The report by Matthew Goodwin and Professor Jocelyn Evans, ‘From voting to violence? Far right extremism in Britain,’ is available to read here.
The report was launched at an event hosted by Chatham House yesterday.
The report points to attitudes among the memberships of the BNP and UK Independence Party towards Muslims finding that “large majorities of both BNP and UKIP supporters appear absolutely convinced that Islam poses a serious danger to the West.”
On attitudes in the BNP towards violence the report concludes that there is “clear evidence of an inner core of activists who are both expecting, and endorse, violence.”
From the report’s executive summary:
“While BNP and UKIP supporters in our sample exhibit distinct profiles, they are driven by a similar set of concerns. Foremost, BNP and UKIP supporters are concerned about immigration. Despite a global financial crisis and economic stagnation, in their eyes immigration is the most important issue facing Britain. Following their second issue of concern (the economy), both groups identify Muslims in British society as the third most important issue facing the country (an option that is not routinely given in standard surveys).
“Both groups also express high levels of anxiety over Islam, and its religious institutions. Both BNP and UKIP supporters would feel bothered by the presence of a mosque in their local community, but again to a much higher degree amongst BNP supporters. Such views appear to stem from the way in which large majorities of both the BNP and UKIP supporters view Islam as a serious danger to the West. Over three quarters
of BNP supporters and almost two thirds of UKIP supporters strongly disagree that Islam does not pose a threat to the West. In fact, less than one out of every ten BNP and UKIP supporter in our sample endorsed the suggestion that Islam does not pose a serious danger to the West. In short, large majorities of both BNP and UKIP supporters appear absolutely convinced that Islam poses a serious danger to the West.
“A key difference between supporters of the extreme and radical right-wing is the intensity of their feelings about immigration and Islam. BNP supporters in our sample are overwhelmingly concerned about immigration and Muslims, and almost to the exclusion of other issues.
“Large numbers of BNP and UKIP supporters in our sample endorse the view that violence between different ethnic, racial and religious groups in Britain is largely inevitable, but with much stronger agreement amongst the BNP group.

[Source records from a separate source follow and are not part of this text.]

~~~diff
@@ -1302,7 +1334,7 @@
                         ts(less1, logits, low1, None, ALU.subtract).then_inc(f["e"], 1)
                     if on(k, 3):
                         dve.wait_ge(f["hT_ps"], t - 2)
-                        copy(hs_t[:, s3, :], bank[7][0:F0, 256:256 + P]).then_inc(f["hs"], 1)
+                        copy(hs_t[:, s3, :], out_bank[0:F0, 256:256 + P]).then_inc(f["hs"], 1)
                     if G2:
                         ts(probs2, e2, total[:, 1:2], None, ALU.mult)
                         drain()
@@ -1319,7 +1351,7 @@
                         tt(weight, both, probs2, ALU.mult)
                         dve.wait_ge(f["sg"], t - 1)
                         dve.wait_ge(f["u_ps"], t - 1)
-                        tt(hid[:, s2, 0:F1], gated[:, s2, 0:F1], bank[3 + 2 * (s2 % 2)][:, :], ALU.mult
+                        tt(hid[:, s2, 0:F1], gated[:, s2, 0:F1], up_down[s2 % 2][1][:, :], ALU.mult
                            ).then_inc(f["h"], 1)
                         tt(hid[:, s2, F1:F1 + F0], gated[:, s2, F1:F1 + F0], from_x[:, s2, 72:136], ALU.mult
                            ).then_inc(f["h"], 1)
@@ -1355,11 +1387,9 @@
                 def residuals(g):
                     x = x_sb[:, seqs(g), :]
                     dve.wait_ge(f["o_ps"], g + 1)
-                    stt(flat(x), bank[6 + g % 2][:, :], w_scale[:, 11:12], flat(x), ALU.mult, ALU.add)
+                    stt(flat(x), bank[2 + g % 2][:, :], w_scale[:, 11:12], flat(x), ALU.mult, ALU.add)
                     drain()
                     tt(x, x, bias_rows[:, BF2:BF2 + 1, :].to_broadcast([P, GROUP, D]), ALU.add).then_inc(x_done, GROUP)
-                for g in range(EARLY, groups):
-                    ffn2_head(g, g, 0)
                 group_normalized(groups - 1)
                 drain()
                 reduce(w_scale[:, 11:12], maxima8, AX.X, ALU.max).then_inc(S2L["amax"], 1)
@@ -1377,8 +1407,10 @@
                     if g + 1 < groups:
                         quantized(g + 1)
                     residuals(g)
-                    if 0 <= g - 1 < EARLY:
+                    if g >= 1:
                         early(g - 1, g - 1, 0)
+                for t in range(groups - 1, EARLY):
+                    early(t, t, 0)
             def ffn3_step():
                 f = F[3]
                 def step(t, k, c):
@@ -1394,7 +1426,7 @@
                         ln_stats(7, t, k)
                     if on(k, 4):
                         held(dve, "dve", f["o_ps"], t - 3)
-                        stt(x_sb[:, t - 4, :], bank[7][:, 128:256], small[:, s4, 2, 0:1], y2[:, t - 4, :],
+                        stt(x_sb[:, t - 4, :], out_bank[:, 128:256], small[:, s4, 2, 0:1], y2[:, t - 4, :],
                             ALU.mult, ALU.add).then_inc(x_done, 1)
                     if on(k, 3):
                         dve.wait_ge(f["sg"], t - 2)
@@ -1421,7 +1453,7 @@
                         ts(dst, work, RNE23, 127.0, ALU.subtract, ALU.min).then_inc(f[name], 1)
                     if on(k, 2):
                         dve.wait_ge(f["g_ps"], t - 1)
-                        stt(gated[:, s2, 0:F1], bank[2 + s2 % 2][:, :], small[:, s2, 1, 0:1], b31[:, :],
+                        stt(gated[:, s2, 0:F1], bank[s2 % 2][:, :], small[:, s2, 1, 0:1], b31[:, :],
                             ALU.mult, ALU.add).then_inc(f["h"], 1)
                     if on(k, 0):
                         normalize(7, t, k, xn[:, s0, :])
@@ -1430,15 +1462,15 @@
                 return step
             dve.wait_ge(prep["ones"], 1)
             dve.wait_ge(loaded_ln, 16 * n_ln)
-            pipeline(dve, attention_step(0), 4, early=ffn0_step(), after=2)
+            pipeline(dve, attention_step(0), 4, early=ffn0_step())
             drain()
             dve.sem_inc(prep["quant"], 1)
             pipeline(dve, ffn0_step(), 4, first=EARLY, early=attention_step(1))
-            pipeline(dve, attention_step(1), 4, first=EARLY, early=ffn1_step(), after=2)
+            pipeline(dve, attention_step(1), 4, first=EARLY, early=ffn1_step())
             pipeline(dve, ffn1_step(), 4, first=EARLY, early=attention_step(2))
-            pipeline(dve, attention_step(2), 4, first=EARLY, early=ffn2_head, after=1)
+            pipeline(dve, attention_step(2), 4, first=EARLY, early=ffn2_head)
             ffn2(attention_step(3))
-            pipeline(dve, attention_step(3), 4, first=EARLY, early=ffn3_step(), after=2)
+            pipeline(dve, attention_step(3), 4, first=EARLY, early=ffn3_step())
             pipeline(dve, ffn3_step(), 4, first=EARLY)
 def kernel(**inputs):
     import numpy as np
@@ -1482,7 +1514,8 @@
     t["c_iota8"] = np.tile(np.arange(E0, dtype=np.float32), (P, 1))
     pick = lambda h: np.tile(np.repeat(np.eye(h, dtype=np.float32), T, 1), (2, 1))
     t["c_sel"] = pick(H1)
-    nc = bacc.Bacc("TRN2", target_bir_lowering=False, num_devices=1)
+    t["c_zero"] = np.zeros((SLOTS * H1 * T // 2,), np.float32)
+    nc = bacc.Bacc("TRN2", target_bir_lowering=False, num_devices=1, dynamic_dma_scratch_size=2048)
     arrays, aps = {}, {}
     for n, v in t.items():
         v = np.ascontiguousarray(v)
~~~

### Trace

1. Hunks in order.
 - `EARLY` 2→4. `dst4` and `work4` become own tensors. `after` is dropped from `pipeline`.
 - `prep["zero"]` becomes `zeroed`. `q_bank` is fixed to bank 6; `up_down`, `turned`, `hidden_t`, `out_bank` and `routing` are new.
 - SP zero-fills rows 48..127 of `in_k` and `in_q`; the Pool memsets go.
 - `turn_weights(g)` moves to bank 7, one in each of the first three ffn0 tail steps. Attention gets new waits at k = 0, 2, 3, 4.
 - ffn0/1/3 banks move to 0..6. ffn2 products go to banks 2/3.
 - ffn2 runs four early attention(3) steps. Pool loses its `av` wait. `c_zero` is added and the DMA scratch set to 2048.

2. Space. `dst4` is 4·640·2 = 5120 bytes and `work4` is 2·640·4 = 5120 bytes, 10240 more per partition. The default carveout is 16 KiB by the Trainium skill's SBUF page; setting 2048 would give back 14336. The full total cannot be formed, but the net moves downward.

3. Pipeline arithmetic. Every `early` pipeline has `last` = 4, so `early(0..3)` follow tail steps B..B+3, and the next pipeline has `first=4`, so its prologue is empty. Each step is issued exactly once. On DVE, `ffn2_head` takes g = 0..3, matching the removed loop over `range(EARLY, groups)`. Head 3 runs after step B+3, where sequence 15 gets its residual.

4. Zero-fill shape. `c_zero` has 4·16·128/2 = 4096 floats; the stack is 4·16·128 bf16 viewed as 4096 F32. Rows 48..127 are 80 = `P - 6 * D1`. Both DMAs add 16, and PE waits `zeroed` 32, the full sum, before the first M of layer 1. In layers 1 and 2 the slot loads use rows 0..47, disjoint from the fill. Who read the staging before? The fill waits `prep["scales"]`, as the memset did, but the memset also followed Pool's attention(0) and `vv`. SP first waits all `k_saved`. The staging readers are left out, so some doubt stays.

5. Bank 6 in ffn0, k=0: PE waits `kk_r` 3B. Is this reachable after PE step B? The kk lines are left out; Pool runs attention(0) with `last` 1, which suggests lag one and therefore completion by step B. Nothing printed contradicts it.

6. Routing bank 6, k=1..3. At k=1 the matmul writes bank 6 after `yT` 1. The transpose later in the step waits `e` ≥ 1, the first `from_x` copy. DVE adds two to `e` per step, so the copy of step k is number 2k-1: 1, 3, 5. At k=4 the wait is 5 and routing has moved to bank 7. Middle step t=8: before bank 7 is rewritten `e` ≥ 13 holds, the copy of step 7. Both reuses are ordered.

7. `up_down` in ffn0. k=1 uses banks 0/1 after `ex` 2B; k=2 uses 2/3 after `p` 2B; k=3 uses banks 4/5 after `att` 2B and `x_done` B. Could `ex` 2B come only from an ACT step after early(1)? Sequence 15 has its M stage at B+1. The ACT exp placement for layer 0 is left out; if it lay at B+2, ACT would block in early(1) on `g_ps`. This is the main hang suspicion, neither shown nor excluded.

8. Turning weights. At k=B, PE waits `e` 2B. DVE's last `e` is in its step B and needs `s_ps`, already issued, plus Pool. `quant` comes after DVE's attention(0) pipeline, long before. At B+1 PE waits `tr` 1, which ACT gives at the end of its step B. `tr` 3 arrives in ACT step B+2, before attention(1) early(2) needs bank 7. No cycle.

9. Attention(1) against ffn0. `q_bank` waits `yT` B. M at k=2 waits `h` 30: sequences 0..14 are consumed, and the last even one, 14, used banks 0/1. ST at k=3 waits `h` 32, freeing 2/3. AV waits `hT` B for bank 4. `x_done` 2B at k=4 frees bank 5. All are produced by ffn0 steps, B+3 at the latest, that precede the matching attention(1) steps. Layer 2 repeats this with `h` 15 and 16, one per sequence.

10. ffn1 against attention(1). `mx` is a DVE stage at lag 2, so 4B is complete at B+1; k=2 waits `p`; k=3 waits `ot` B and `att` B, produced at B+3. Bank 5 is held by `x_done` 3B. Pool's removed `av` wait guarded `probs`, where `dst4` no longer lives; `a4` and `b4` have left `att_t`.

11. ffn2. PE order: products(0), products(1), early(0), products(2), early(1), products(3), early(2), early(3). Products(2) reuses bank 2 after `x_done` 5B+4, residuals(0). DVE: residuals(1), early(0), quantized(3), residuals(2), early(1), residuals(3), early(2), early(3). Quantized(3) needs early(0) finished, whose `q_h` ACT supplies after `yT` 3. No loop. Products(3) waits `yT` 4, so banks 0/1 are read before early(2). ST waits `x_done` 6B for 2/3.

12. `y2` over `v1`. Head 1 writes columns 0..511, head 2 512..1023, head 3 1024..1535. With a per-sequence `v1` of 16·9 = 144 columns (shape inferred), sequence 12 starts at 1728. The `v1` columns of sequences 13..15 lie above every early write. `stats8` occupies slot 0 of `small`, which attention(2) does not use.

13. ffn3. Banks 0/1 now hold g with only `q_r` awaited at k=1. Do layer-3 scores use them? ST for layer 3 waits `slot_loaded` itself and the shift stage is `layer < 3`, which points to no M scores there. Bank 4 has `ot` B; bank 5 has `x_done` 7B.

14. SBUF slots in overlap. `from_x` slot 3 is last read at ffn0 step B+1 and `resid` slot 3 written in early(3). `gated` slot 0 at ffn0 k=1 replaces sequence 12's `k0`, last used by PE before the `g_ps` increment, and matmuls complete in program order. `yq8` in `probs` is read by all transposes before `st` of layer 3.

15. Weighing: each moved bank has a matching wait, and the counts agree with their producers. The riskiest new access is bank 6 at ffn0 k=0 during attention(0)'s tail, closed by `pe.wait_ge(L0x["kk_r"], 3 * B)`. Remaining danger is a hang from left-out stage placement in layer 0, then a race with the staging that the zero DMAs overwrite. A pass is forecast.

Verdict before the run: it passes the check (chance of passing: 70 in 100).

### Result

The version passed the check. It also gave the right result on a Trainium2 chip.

“Beyond preparing for conflict, we also find evidence of support within the BNP sample for armed conflict, when defending the British way of life, with twice as many BNP supporters as UKIP endorsing this as always or sometimes justifiable. Similarly, twice the proportion of BNP supporters than their UKIP counterparts in our sample agreed violence may be needed to protect their group from threats.
“Within the BNP group, there is clear evidence of an inner core of activists who are both expecting, and endorse, violence. By disaggregating supporters into five distinct types, from core to periphery, those at the core of the BNP are far more likely than the more peripheral party’s supporters to expect and endorse violence.
“While we cannot compare these findings with a sample of the national population, they suggest that large majorities of the BNP and UKIP supporters in our sample are expecting relations between different groups to deteriorate into violence. BNP supporters are most likely to consider the strategy of preparing for group conflict justifiable with almost half the sample of BNP supporters considering this always or sometimes justifiable, compared to less than a third of UKIP supporters. Much greater endorsement of violence never being justifiable is evident amongst UKIP supporters.”